More recently, the Melee community raised $56,069.69 for charity in “Five Days of Melee,” prompting many to say, “Nice.” Streamer Ludwig Ahgren organized a charity netplay tournament that raised over $260K just a few days before the time of writing this piece. Almost five times as nice.
$56,069.69.
— Melee It On Me #MeleeWeek (@MeleeItOnMe) December 19, 2020
That's the final amount as the last day of #MeleeWeek ends, and I can't think of anything more beautiful than that.
THANK YOU TO EVERYONE FOR MAKING THIS HAPPEN
LONG LIVE MELEE #FreeMelee #SaveSmash pic.twitter.com/LjIfUv1Scc
This community has given and given and given, not just to Nintendo, their games, and each other, but also to outside charities. And the response from the company that made our favorite game has been apathy at best. Anyone but Nintendo themselves would actively prefer apathy to what they’ve been doing “for” the Smash scene.

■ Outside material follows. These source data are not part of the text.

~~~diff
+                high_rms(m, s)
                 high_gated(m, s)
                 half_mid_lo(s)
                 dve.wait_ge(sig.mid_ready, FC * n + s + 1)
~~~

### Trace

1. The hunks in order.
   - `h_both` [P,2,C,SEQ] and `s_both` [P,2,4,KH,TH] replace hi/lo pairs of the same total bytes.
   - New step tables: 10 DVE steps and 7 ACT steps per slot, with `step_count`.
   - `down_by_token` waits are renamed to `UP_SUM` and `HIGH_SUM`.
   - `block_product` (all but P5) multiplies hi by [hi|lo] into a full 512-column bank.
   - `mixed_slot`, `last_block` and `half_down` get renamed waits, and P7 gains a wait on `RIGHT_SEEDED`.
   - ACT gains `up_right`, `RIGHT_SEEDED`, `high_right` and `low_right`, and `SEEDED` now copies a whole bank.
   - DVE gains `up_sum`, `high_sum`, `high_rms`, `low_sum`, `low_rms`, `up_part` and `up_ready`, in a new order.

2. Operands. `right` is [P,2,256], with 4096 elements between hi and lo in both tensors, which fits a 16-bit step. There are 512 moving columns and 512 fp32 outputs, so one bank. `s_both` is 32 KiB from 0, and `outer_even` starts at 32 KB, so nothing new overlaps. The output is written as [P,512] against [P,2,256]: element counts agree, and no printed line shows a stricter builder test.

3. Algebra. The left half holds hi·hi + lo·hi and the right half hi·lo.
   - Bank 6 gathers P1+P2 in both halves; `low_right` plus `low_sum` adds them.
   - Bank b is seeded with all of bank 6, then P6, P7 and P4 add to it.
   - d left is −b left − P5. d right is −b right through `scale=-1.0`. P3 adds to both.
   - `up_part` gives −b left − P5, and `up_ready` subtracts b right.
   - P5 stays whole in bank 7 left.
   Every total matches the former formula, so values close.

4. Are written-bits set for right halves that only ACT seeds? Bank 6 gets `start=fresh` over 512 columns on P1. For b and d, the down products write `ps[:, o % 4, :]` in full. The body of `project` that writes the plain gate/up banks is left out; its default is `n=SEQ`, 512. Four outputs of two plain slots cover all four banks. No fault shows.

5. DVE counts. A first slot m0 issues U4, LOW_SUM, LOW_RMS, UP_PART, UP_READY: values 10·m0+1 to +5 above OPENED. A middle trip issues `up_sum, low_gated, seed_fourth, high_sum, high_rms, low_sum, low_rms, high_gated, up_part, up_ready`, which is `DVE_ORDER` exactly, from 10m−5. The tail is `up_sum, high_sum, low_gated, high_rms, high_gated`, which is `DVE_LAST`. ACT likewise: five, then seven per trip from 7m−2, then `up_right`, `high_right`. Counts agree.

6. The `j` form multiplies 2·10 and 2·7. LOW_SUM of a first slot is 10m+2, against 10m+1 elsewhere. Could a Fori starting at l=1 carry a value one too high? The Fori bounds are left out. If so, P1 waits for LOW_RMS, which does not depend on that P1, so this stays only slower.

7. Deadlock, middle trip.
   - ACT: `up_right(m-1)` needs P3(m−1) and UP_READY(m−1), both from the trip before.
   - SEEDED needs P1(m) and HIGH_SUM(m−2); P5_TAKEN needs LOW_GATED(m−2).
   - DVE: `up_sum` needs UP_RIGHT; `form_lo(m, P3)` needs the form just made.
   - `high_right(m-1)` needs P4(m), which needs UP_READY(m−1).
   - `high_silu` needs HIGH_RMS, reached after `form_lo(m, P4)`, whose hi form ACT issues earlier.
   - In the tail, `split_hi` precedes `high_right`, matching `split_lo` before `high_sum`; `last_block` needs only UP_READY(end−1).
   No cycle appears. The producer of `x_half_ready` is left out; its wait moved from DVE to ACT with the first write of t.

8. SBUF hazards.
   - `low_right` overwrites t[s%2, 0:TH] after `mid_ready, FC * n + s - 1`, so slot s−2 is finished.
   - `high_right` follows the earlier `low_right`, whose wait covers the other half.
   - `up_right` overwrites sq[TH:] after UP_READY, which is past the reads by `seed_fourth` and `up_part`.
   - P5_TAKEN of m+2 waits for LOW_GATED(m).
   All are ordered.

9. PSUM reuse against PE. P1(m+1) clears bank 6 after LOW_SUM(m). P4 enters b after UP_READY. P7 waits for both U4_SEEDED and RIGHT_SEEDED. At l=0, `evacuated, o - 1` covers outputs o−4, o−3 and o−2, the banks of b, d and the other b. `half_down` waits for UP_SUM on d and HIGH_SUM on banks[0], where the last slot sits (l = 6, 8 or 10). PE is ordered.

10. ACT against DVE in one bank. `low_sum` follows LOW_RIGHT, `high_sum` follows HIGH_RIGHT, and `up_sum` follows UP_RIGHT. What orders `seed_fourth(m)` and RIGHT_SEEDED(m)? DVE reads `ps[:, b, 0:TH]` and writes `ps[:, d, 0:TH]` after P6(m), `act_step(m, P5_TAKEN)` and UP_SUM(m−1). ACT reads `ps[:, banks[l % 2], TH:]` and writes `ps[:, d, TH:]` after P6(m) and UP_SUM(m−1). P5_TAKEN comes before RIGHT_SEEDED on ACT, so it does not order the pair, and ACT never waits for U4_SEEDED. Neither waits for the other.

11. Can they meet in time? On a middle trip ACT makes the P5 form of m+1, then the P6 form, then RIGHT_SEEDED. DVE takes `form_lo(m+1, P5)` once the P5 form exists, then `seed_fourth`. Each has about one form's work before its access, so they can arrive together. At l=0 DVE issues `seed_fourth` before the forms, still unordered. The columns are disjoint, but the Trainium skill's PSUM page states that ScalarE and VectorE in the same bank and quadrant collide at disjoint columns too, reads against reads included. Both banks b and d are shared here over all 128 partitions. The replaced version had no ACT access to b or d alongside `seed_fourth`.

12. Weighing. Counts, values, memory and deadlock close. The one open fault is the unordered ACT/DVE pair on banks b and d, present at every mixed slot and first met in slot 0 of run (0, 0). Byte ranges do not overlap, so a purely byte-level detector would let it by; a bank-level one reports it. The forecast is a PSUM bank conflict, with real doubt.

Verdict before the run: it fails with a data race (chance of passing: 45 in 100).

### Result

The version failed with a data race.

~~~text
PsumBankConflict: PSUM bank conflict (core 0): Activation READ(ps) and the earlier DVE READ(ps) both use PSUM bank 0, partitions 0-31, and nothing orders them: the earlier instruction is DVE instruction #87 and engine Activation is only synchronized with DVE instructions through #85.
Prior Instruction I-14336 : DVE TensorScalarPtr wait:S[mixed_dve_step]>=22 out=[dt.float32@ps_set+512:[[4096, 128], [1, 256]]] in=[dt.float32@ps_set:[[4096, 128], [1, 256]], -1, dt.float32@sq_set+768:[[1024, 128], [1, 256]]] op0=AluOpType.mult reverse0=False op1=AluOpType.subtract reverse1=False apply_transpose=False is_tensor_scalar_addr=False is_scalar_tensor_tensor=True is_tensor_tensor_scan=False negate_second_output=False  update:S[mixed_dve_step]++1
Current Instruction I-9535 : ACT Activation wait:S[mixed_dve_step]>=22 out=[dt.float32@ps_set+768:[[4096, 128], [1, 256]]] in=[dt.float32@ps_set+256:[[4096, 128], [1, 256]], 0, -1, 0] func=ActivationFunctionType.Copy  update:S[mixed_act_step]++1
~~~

In shutting down PlayVS’s collegiate Smash circuit, they’ve once again shown themselves to be wildly out of touch. It’s clearly not just an issue of emulation, or pirating .iso files, or of wanting diehard fans to “move on” from Melee. They leave that last one to the Internet trolls who will never know the satisfaction of eviscerating a stock with Melee’s free-form movement and combos. I love Melee, have played it for years, and will continue telling people that it’s the best platformer and the best fighting game of all time at the same time.
But I also love Smash in general, a celebration not just of Nintendo, but of gaming in general. I love that within the code of Ultimate, so many theoretical inter-series gaming matchups can be tangibly settled among friends. I love hearing the sounds of every Smash game played through the loudspeakers of Super Smash Con, an event I’ve never missed. When Fox or Falco hit a “shine” that echoes through the venue and the player controlling them goes on to perform a stock-ending combo, getting the whole crowd to stand up and scream, I feel a passion burning within my very being, a fire in my stomach.
This is what Nintendo stands against, for whatever reason they’ve gotten into their heads. We’re past #FreeMelee now. Now it’s #SaveSmash… from the company that made it in the first place.
Statement from PlayVS:
In the past 24 hours, a screenshot of a communication from a PlayVS employee on our Discord server has been widely shared around the internet. We want to clarify that statement was not approved by PlayVS leadership and it contained a misrepresentation of the facts. PlayVS and Nintendo have been engaged in discussions about how to best support the competitive gaming community and help it grow. At no time has Nintendo expressed any desire to stifle this community.
We deeply regret that this statement has unfairly put Nintendo in a negative light. Nintendo has been an excellent partner to us and all of our conversations have revolved around adding to an already passionate community and never about taking anything away from the competitive Smash scene. We look forward to continued, fruitful discussions and collaborations in the future that elevate the esports space.